Mic-1 Off and Other Video Highlights


The Press Enterprise has published the entire 500 page report from the California Highway Patrol on the Feb. 8 incident involving former Riverside Chief Russ Leach at this link and included the dash cam video from the squad car that had been assigned to patrol officers, Jeremy Miller and Grant Linhart. A picture's worth a thousand words and a video is a thousand pictures and the visceral reaction to watching the traffic stop unfold at least a portion of it stirred much response in viewers across the city and served up some serious ire all over again. People who have watched this train wreck unfold since it started are bringing with them the experiences of everyone they ever knew who was stopped for a suspected DUI, evaluated and handcuffed to be placed in the back seat of a squad car to be shipped off to be booked and even jailed.

It's very hard for many of these people to reconcile what they've seen, heard and even experienced involving DUI stops of ordinary motorists with what's unfolding on the video which captured this one involving Leach. And yes, watching the immediate deference of the patrol officers to Leach, them signaling each other, and then the video go silent, stirred some strong reactions in people. People hear and discuss and joke about the double standard all the time but the police department's own technology allowed them to see it firsthand. It's like hearing that preferential treatment's given out to politicians and police chiefs by officers often enough to believe it or to wonder if it's true and then voila, getting to see in a matter of speaking one such case of preferential treatment unfold.

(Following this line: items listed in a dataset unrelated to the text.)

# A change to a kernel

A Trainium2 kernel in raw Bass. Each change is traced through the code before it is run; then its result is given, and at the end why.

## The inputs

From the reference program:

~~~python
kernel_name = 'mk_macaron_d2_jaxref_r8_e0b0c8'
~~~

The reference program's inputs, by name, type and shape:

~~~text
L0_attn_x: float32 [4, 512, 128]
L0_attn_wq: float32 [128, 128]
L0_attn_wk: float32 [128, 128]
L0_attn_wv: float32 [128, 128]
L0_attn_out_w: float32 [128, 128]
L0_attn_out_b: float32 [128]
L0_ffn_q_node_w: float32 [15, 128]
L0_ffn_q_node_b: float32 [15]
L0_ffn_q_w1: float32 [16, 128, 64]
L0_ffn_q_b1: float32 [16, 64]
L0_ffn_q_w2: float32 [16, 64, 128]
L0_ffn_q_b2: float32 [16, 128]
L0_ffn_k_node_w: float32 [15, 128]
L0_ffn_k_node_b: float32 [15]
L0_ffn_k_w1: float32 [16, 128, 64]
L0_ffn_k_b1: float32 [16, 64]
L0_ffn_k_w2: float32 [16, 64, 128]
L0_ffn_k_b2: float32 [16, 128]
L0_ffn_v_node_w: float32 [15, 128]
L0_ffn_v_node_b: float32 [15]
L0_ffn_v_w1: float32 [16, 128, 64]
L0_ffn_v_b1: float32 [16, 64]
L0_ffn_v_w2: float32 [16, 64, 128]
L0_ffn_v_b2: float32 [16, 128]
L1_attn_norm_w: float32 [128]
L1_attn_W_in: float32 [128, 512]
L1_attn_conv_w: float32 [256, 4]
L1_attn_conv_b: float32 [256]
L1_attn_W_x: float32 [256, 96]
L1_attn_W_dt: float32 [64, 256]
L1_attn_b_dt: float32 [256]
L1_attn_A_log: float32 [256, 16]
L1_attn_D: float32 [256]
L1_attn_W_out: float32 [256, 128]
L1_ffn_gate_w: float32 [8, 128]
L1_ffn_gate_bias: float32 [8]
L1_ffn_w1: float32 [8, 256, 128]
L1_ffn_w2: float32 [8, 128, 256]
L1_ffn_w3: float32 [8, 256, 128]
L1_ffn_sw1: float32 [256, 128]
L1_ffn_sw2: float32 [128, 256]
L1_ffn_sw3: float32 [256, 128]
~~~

To say the video in itself hasn't elicited some strong reaction would be putting it lightly but it's been like that since this whole thing began, with each update in the chain of events eliciting more ire that's aimed at the police department and also at City Hall. It could be a very interesting election cycle next year. Because of all the sentiment out there about needing to clean out City Hall including its government. Whether that sentiment will permeate into the election cycle which still remains almost exactly a year away remains to be seen.

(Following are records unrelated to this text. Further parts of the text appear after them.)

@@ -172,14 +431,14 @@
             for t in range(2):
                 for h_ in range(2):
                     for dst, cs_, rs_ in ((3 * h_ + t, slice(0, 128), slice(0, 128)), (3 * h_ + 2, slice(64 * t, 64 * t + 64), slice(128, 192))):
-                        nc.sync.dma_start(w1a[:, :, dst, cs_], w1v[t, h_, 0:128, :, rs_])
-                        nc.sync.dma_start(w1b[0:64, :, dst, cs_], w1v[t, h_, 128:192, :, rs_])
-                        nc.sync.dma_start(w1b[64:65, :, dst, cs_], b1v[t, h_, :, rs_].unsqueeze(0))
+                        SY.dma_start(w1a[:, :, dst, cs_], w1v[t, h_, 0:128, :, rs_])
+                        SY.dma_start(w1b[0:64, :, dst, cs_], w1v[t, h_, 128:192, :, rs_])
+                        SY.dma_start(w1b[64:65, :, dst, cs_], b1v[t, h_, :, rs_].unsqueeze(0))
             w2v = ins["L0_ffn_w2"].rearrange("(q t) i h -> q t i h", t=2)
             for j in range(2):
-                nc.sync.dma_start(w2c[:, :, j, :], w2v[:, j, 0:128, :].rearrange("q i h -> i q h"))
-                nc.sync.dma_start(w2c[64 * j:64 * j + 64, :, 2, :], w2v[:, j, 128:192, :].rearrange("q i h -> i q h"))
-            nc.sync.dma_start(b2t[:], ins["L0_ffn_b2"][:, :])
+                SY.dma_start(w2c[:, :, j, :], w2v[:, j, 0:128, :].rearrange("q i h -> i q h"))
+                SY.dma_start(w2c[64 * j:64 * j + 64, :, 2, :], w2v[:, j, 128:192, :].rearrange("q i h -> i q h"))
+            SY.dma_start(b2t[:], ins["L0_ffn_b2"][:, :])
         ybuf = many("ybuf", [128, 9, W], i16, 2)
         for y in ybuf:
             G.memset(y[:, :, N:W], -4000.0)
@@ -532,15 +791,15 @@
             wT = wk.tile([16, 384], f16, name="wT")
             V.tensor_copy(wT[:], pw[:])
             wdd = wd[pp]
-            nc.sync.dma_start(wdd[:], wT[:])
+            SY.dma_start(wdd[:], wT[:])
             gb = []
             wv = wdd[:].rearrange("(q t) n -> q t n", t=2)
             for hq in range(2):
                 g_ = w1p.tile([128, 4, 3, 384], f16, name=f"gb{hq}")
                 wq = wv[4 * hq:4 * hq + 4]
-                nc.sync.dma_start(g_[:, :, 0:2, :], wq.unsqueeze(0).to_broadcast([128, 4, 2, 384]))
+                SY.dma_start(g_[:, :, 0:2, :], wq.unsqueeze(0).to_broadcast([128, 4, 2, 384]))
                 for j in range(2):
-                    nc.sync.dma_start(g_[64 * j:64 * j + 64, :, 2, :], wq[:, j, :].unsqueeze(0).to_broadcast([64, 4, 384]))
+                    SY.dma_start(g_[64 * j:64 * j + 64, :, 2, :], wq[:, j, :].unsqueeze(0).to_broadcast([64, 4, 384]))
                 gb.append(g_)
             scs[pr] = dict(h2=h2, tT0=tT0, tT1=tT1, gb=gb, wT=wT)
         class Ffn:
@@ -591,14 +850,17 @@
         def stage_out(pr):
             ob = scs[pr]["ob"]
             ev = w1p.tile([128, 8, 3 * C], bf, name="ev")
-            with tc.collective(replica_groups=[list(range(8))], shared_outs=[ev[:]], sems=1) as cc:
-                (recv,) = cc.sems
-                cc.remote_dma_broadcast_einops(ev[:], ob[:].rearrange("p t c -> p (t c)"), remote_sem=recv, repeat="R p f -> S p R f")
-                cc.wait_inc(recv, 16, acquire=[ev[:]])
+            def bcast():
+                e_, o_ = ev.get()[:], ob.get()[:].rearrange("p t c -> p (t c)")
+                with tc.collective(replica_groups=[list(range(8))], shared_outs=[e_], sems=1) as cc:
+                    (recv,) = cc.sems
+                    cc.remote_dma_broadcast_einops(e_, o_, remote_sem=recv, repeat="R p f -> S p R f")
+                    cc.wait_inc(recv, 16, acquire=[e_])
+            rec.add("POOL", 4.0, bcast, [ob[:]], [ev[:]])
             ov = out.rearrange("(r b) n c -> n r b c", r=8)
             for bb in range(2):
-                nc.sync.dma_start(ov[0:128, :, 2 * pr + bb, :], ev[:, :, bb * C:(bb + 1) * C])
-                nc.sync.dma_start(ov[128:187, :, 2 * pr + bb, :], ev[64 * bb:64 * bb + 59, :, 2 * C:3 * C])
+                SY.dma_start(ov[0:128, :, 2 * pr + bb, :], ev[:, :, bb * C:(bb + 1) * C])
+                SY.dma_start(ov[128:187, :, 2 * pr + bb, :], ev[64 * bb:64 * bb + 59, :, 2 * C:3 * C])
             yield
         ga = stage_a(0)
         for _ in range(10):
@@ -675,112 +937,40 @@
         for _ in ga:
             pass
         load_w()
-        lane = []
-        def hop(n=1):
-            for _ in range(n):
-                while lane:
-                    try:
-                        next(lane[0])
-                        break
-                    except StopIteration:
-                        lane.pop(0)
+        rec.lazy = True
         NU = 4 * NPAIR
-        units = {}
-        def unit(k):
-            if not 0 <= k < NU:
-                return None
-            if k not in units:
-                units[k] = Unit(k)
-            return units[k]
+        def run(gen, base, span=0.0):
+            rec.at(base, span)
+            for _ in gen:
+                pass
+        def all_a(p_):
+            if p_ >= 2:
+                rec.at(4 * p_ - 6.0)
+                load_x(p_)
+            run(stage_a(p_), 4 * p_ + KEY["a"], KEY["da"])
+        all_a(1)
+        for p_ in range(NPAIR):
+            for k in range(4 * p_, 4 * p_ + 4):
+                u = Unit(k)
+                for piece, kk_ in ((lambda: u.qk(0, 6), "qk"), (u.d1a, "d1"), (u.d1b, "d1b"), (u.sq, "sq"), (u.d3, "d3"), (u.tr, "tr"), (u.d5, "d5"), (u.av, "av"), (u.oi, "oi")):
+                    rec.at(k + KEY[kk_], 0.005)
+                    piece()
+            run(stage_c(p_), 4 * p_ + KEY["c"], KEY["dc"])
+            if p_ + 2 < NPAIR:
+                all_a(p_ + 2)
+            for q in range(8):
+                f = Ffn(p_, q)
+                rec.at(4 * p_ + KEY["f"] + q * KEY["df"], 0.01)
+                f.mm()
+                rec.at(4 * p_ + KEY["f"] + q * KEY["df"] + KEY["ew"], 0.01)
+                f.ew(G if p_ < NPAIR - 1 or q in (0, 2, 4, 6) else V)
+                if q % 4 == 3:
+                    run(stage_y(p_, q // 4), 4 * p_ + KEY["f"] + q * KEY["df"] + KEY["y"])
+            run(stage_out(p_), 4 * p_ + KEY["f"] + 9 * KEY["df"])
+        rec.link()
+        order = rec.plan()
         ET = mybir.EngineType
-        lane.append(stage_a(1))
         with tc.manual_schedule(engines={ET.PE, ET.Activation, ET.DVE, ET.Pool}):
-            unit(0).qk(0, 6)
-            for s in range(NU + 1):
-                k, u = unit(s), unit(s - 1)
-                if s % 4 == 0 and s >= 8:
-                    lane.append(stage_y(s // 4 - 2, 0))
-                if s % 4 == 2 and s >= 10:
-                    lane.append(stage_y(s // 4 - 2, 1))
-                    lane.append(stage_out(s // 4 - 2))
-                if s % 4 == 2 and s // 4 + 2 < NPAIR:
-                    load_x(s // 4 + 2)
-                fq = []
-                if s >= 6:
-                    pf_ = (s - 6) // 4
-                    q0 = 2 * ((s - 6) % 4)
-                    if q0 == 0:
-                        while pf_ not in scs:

The posting of the links on the news articles gives readers the opportunity to check out the investigative report that the publication had been trying to get hold of for several months but ran into some static from Riverside's very own City Hall which had asked either or both the CHP and the Riverside County District Attorney's office to suppress the report from release until after City Manager Brad Hudson completed his own report.

The Dash Cam (from equipment that was installed in squad cars beginning as part of the stipulated judgment with the State Attorney General's office) video provides the vantage point as if the viewer's sitting inside the squad car as the camera's installed adjacent to the rear view mirror. The camera also comes with wireless microphones which have a range of about 200 feet and can be worn by officers and as the video clearly shows, these microphones can be switched on or off by officers wearing them. The initial part of the video recording includes the audio portion but at one point when one officer is standing by Leach's door and the other is standing on the opposite sides, one signals the other, the other responds and at about 3:50, the officer on Leach's side moves his hand to his belt, a noise becomes audible closer to the microphone and then 3:55, the microphone stops recording sound as noted helpfully by the camera.

Departmental policy gives the officers the option of switching off audio recording if they provide a reason to supervisors for doing so as soon as possible after the incident. It's not clear if that happened in this case. It would be interesting to hear what the response to that would have been including when the issue surely arose during the Hudson probe.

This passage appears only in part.